Below are records to be output exactly, every one of them.

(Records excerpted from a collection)

□ □ □ □ □

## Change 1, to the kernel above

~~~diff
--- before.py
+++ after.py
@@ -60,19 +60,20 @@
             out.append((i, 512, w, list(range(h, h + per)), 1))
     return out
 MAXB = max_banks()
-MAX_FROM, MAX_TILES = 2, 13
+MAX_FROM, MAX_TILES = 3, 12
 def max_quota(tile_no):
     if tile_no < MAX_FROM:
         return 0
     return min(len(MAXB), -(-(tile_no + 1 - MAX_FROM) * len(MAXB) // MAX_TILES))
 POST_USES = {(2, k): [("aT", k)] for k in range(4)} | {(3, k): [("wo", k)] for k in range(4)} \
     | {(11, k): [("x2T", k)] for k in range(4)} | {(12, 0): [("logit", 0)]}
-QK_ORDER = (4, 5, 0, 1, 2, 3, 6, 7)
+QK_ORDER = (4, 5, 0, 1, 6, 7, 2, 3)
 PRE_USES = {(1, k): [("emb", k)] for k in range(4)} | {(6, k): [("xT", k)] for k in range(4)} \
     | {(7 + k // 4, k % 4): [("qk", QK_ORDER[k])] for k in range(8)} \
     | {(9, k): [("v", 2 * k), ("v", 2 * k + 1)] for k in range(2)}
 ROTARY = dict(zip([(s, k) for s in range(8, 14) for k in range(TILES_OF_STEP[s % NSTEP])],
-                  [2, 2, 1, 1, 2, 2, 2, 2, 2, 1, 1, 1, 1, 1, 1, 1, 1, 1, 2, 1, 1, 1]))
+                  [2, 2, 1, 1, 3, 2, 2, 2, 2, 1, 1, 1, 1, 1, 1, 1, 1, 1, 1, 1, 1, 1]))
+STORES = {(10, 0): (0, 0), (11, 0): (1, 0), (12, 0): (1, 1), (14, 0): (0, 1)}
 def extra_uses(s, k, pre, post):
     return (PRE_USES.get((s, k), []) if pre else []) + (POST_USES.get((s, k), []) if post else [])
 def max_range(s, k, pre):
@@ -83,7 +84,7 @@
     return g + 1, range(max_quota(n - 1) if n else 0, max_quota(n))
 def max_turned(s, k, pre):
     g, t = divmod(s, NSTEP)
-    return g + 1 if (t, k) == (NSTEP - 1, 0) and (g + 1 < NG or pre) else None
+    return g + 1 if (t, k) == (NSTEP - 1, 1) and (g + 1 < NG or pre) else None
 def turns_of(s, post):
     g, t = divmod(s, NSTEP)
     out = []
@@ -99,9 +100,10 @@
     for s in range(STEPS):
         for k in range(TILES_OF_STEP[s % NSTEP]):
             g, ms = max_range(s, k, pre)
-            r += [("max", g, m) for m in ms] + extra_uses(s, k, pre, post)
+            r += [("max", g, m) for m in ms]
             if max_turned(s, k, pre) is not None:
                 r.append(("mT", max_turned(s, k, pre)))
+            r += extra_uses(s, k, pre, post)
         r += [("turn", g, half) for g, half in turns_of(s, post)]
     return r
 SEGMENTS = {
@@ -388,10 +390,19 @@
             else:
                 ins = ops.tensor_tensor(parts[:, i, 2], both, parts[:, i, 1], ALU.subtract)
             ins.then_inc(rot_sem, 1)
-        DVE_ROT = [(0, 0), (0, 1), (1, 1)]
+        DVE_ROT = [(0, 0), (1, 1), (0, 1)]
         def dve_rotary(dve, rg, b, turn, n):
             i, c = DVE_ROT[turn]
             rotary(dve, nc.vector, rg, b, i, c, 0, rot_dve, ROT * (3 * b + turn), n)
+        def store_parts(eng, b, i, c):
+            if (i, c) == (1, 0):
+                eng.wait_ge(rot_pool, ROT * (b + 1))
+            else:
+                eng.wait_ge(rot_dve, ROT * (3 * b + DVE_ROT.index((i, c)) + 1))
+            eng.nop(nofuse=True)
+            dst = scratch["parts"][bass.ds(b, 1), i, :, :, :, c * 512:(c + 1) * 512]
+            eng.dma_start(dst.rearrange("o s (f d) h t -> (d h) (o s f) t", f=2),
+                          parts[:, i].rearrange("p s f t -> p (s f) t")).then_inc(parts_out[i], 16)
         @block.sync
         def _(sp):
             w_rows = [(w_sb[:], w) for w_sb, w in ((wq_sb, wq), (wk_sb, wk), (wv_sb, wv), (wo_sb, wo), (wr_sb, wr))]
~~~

□ □ □ □ □

Task response:
## Change 1, to the kernel above

~~~diff
--- before.py
+++ after.py
@@ -60,19 +60,20 @@
             out.append((i, 512, w, list(range(h, h + per)), 1))
     return out
 MAXB = max_banks()
-MAX_FROM, MAX_TILES = 2, 13
+MAX_FROM, MAX_TILES = 3, 12
 def max_quota(tile_no):
     if tile_no < MAX_FROM:
         return 0
     return min(len(MAXB), -(-(tile_no + 1 - MAX_FROM) * len(MAXB) // MAX_TILES))
 POST_USES = {(2, k): [("aT", k)] for k in range(4)} | {(3, k): [("wo", k)] for k in range(4)} \
     | {(11, k): [("x2T", k)] for k in range(4)} | {(12, 0): [("logit", 0)]}
-QK_ORDER = (4, 5, 0, 1, 2, 3, 6, 7)
+QK_ORDER = (4, 5, 0, 1, 6, 7, 2, 3)
 PRE_USES = {(1, k): [("emb", k)] for k in range(4)} | {(6, k): [("xT", k)] for k in range(4)} \
     | {(7 + k // 4, k % 4): [("qk", QK_ORDER[k])] for k in range(8)} \
     | {(9, k): [("v", 2 * k), ("v", 2 * k + 1)] for k in range(2)}
 ROTARY = dict(zip([(s, k) for s in range(8, 14) for k in range(TILES_OF_STEP[s % NSTEP])],
-                  [2, 2, 1, 1, 2, 2, 2, 2, 2, 1, 1, 1, 1, 1, 1, 1, 1, 1, 2, 1, 1, 1]))
+                  [2, 2, 1, 1, 3, 2, 2, 2, 2, 1, 1, 1, 1, 1, 1, 1, 1, 1, 1, 1, 1, 1]))
+STORES = {(10, 0): (0, 0), (11, 0): (1, 0), (12, 0): (1, 1), (14, 0): (0, 1)}
 def extra_uses(s, k, pre, post):
     return (PRE_USES.get((s, k), []) if pre else []) + (POST_USES.get((s, k), []) if post else [])
 def max_range(s, k, pre):
@@ -83,7 +84,7 @@
     return g + 1, range(max_quota(n - 1) if n else 0, max_quota(n))
 def max_turned(s, k, pre):
     g, t = divmod(s, NSTEP)
-    return g + 1 if (t, k) == (NSTEP - 1, 0) and (g + 1 < NG or pre) else None
+    return g + 1 if (t, k) == (NSTEP - 1, 1) and (g + 1 < NG or pre) else None
 def turns_of(s, post):
     g, t = divmod(s, NSTEP)
     out = []
@@ -99,9 +100,10 @@
     for s in range(STEPS):
         for k in range(TILES_OF_STEP[s % NSTEP]):
             g, ms = max_range(s, k, pre)
-            r += [("max", g, m) for m in ms] + extra_uses(s, k, pre, post)
+            r += [("max", g, m) for m in ms]
             if max_turned(s, k, pre) is not None:
                 r.append(("mT", max_turned(s, k, pre)))
+            r += extra_uses(s, k, pre, post)
         r += [("turn", g, half) for g, half in turns_of(s, post)]
     return r
 SEGMENTS = {
@@ -388,10 +390,19 @@
             else:
                 ins = ops.tensor_tensor(parts[:, i, 2], both, parts[:, i, 1], ALU.subtract)
             ins.then_inc(rot_sem, 1)
-        DVE_ROT = [(0, 0), (0, 1), (1, 1)]
+        DVE_ROT = [(0, 0), (1, 1), (0, 1)]
         def dve_rotary(dve, rg, b, turn, n):
             i, c = DVE_ROT[turn]
             rotary(dve, nc.vector, rg, b, i, c, 0, rot_dve, ROT * (3 * b + turn), n)
+        def store_parts(eng, b, i, c):
+            if (i, c) == (1, 0):
+                eng.wait_ge(rot_pool, ROT * (b + 1))
+            else:
+                eng.wait_ge(rot_dve, ROT * (3 * b + DVE_ROT.index((i, c)) + 1))
+            eng.nop(nofuse=True)
+            dst = scratch["parts"][bass.ds(b, 1), i, :, :, :, c * 512:(c + 1) * 512]
+            eng.dma_start(dst.rearrange("o s (f d) h t -> (d h) (o s f) t", f=2),
+                          parts[:, i].rearrange("p s f t -> p (s f) t")).then_inc(parts_out[i], 16)
         @block.sync
         def _(sp):
             w_rows = [(w_sb[:], w) for w_sb, w in ((wq_sb, wq), (wk_sb, wk), (wv_sb, wv), (wo_sb, wo), (wr_sb, wr))]
~~~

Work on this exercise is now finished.